In an IT world that is increasingly open to RDBMSs, we are witnessing the emergence of a new battle between Open Source databases on the one hand, and proprietary databases distributed free of charge on the other. Of course, this battle is being governed by extremely stringent and restrictive rules in an international marketplace where the cost of DBMS licenses alone is in excess of $15 billion.
Free proprietary databases, also known as ‘Express’ version, are currently very promising but also quite limited in terms of the resources they offer.
Today even the biggest software publishers have entered the race towards the open world, and are offering free versions of their databases: the most interesting being Oracle – as the leading DBMS supplier in an increasingly competitive market – and SQL Server, that relies more than ever on Microsoft technology.
These two big players offer complete but lightweight and free ‘Standard Edition’ versions of the most advanced DBMS engines currently available, and as a result are expecting to attract a lot of customers.
The only weakness of these products – albeit a major one – is that although both the Oracle and the Microsoft ‘free’ offerings are based on state-of-the-art technology, they are really only designed for smaller organizations.

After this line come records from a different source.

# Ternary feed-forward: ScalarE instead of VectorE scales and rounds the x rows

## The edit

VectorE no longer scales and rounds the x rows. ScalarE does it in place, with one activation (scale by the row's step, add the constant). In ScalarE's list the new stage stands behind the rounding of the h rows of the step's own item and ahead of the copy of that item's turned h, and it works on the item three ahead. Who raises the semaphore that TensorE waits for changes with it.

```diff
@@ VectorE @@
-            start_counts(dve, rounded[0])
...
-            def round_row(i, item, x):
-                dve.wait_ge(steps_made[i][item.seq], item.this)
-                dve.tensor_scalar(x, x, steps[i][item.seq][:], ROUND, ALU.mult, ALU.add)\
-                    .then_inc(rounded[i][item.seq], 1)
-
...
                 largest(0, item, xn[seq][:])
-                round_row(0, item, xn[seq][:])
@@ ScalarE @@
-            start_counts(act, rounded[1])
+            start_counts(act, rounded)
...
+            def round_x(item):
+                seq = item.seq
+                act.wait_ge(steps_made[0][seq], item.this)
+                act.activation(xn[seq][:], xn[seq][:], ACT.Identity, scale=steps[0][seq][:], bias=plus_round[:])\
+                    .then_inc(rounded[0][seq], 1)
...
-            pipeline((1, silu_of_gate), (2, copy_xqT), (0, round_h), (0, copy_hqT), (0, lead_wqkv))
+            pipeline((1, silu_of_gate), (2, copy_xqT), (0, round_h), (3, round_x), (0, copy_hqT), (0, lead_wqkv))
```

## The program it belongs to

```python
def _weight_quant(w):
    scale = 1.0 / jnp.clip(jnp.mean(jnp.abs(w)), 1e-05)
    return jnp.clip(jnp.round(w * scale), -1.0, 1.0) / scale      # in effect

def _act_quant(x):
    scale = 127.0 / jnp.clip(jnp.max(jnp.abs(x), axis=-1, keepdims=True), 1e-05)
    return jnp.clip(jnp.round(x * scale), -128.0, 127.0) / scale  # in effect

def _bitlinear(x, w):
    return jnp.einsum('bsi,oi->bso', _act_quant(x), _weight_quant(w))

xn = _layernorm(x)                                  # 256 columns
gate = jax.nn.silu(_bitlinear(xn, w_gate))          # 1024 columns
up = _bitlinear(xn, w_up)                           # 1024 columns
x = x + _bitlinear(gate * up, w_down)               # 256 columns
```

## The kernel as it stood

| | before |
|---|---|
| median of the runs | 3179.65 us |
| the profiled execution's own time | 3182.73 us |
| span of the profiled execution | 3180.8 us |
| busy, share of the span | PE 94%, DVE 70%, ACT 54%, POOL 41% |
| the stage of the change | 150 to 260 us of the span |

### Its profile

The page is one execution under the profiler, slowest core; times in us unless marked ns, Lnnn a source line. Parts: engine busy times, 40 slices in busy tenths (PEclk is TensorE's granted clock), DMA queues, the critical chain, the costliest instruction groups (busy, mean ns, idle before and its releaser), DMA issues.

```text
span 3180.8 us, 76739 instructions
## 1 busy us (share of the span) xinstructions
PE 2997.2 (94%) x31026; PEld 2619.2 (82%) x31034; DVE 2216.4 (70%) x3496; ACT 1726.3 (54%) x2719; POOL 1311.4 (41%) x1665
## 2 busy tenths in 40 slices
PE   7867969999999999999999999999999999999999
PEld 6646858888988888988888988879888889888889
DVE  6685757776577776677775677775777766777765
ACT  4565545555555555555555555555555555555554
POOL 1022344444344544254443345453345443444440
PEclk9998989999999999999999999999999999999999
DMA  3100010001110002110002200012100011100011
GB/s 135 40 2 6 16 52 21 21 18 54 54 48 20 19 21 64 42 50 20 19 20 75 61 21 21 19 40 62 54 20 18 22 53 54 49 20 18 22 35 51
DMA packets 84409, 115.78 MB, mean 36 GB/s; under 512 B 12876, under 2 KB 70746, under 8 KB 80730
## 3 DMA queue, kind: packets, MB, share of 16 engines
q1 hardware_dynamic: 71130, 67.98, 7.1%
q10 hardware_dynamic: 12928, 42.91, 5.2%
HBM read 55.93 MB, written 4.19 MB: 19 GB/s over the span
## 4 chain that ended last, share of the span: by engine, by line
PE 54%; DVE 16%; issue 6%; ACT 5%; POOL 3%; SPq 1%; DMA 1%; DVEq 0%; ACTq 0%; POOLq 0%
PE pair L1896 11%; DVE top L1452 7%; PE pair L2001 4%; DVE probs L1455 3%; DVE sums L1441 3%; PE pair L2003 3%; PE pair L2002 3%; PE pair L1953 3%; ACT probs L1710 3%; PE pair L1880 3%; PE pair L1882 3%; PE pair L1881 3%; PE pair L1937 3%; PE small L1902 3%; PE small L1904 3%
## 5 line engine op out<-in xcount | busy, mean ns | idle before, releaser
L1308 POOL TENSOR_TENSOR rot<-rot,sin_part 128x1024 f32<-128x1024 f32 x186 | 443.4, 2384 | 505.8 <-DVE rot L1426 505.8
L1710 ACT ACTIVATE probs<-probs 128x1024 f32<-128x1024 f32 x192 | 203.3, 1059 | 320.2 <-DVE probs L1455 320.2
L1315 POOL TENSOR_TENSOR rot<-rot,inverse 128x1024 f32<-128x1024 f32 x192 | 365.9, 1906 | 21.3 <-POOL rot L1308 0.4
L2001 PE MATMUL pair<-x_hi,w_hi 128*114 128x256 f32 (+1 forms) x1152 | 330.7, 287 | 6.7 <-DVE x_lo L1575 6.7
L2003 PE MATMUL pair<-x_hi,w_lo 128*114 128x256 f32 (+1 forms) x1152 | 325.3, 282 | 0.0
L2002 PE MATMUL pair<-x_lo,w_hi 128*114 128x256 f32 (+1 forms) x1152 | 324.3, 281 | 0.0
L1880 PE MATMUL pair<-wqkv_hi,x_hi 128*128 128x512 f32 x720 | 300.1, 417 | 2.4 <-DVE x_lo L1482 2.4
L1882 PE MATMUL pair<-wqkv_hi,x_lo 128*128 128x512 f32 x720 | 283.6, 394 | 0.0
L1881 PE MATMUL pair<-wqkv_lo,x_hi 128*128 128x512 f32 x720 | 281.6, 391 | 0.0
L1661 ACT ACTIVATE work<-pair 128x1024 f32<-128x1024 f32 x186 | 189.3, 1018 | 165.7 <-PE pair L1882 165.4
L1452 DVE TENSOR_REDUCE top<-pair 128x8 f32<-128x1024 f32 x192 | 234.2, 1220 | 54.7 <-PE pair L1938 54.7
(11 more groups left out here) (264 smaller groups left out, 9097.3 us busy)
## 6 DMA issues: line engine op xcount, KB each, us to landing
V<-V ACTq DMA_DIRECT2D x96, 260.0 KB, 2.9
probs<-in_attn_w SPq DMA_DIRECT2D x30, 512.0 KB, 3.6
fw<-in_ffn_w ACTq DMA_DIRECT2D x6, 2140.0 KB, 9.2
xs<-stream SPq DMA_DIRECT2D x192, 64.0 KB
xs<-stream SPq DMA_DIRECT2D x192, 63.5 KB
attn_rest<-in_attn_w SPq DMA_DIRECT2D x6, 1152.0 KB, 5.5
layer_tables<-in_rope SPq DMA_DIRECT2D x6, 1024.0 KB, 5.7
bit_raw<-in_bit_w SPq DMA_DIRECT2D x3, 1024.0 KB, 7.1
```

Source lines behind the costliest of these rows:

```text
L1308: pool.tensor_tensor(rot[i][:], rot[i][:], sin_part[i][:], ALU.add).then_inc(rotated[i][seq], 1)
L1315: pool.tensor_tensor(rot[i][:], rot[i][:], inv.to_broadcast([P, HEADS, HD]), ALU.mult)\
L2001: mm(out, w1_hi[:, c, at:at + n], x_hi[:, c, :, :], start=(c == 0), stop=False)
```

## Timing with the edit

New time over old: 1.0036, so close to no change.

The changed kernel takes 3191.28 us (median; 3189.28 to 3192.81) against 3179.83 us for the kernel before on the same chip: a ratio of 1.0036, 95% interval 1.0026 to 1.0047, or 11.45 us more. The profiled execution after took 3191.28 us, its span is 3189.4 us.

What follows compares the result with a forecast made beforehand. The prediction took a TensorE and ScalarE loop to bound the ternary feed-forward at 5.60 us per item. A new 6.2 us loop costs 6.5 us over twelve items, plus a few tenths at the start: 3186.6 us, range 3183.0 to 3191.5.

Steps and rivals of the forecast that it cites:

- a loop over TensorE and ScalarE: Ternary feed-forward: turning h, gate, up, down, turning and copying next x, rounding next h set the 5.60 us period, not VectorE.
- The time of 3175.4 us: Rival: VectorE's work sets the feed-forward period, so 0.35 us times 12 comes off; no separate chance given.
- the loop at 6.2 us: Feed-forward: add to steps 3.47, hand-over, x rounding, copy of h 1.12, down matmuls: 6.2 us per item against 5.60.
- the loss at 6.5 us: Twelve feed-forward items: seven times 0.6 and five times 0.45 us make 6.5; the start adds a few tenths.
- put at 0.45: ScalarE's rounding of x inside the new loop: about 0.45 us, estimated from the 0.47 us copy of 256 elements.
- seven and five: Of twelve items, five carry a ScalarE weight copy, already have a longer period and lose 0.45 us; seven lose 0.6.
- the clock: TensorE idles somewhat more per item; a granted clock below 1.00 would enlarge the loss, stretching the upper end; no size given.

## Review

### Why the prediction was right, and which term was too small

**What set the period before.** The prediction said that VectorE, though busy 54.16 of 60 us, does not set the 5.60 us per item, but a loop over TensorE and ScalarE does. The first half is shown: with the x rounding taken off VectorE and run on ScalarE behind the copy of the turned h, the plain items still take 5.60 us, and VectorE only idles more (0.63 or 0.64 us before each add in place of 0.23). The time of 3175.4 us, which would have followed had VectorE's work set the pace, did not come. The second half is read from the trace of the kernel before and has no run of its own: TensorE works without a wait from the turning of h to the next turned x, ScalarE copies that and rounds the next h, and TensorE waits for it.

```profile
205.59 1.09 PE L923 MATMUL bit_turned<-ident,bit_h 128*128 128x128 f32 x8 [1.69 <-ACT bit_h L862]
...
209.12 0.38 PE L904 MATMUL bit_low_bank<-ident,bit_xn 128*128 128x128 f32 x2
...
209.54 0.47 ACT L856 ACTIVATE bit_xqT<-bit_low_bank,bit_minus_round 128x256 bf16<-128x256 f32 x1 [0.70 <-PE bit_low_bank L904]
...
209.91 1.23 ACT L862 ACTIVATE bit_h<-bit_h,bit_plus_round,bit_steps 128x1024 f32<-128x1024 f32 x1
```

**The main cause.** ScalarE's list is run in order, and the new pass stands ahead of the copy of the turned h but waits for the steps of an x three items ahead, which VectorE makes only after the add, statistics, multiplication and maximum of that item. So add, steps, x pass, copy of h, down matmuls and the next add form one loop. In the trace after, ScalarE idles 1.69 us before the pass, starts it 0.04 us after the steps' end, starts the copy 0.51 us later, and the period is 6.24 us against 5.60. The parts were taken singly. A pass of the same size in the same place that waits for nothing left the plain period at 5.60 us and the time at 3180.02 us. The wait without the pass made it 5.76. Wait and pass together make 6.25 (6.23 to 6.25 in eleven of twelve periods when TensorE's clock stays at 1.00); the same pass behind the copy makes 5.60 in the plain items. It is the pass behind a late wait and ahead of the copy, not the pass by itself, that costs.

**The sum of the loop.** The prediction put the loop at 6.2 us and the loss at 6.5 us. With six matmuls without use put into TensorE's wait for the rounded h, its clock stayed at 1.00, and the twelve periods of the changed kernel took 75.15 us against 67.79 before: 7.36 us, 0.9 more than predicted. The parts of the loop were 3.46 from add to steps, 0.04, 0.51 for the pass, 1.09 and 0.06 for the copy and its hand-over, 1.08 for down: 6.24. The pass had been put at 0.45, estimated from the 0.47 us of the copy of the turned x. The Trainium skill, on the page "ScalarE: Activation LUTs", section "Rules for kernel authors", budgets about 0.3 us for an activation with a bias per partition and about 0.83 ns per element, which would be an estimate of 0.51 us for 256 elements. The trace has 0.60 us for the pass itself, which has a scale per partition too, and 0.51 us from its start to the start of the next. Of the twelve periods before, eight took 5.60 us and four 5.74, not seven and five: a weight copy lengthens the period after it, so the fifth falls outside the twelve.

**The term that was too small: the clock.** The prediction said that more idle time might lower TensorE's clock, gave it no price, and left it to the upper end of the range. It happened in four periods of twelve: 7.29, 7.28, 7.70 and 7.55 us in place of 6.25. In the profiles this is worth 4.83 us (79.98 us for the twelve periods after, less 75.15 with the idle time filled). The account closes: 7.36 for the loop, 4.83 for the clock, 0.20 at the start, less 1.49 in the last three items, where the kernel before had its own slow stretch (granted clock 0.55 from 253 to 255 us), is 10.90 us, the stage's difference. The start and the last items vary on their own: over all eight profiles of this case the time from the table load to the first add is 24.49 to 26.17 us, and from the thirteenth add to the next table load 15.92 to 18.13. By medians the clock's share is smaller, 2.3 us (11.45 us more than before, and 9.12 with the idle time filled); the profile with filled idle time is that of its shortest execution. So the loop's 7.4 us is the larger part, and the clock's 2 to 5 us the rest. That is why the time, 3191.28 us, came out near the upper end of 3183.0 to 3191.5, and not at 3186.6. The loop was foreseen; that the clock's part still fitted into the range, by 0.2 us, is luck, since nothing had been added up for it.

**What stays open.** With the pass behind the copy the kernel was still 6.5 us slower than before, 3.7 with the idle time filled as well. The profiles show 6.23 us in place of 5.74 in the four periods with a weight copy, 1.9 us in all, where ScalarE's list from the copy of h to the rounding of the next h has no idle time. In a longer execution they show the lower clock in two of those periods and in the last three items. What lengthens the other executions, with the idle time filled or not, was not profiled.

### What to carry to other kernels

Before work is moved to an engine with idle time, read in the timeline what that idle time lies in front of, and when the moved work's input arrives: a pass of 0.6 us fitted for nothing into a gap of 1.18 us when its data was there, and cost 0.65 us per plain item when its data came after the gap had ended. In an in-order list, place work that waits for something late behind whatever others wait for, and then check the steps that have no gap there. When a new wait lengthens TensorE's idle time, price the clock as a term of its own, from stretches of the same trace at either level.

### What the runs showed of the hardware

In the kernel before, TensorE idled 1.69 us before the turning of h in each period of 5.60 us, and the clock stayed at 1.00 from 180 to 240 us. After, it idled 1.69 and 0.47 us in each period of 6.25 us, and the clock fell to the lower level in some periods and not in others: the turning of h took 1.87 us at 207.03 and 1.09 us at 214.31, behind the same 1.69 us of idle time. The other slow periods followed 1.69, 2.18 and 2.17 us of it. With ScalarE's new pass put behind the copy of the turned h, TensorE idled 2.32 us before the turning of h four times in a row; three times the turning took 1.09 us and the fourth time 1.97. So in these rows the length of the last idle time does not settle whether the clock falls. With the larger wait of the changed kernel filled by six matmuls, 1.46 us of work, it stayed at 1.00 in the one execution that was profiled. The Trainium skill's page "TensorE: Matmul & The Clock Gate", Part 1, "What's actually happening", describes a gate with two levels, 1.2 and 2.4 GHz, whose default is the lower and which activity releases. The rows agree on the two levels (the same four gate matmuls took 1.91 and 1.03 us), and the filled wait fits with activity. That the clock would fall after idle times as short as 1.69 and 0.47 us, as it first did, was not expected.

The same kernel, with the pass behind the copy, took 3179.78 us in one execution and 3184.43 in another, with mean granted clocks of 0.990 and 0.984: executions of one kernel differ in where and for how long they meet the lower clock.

It seems inconceivable they could have sufficient production capacity to meet the demands of larger organizations, given that they cannot support databases larger than 4Gbytes and their CPU and memory limitations have a negative impact on their performance. So the ‘free’ offerings from Microsoft, Oracle and even Sybase are, in effect, restricted products. There is a world of difference between a product that effectively has only a limited sphere of operation and a product that is both unlimited and free (MySQL and PostgreSQL).
This is why the most sensible solution for limiting costs while conserving maximum functionality and compatibility is to turn to Open Source databases like PostgreSQL and MySQL that exploit machine resources to the maximum of their capacity.
Meanwhile, debate and news in the DBMS arena is extremely lively, and publishers are very actively protecting their market shares, while taking the competitive challenge of the open software very seriously. Oracle’s recent acquisition of the InnoDB MySQL storage engine is recent proof of this.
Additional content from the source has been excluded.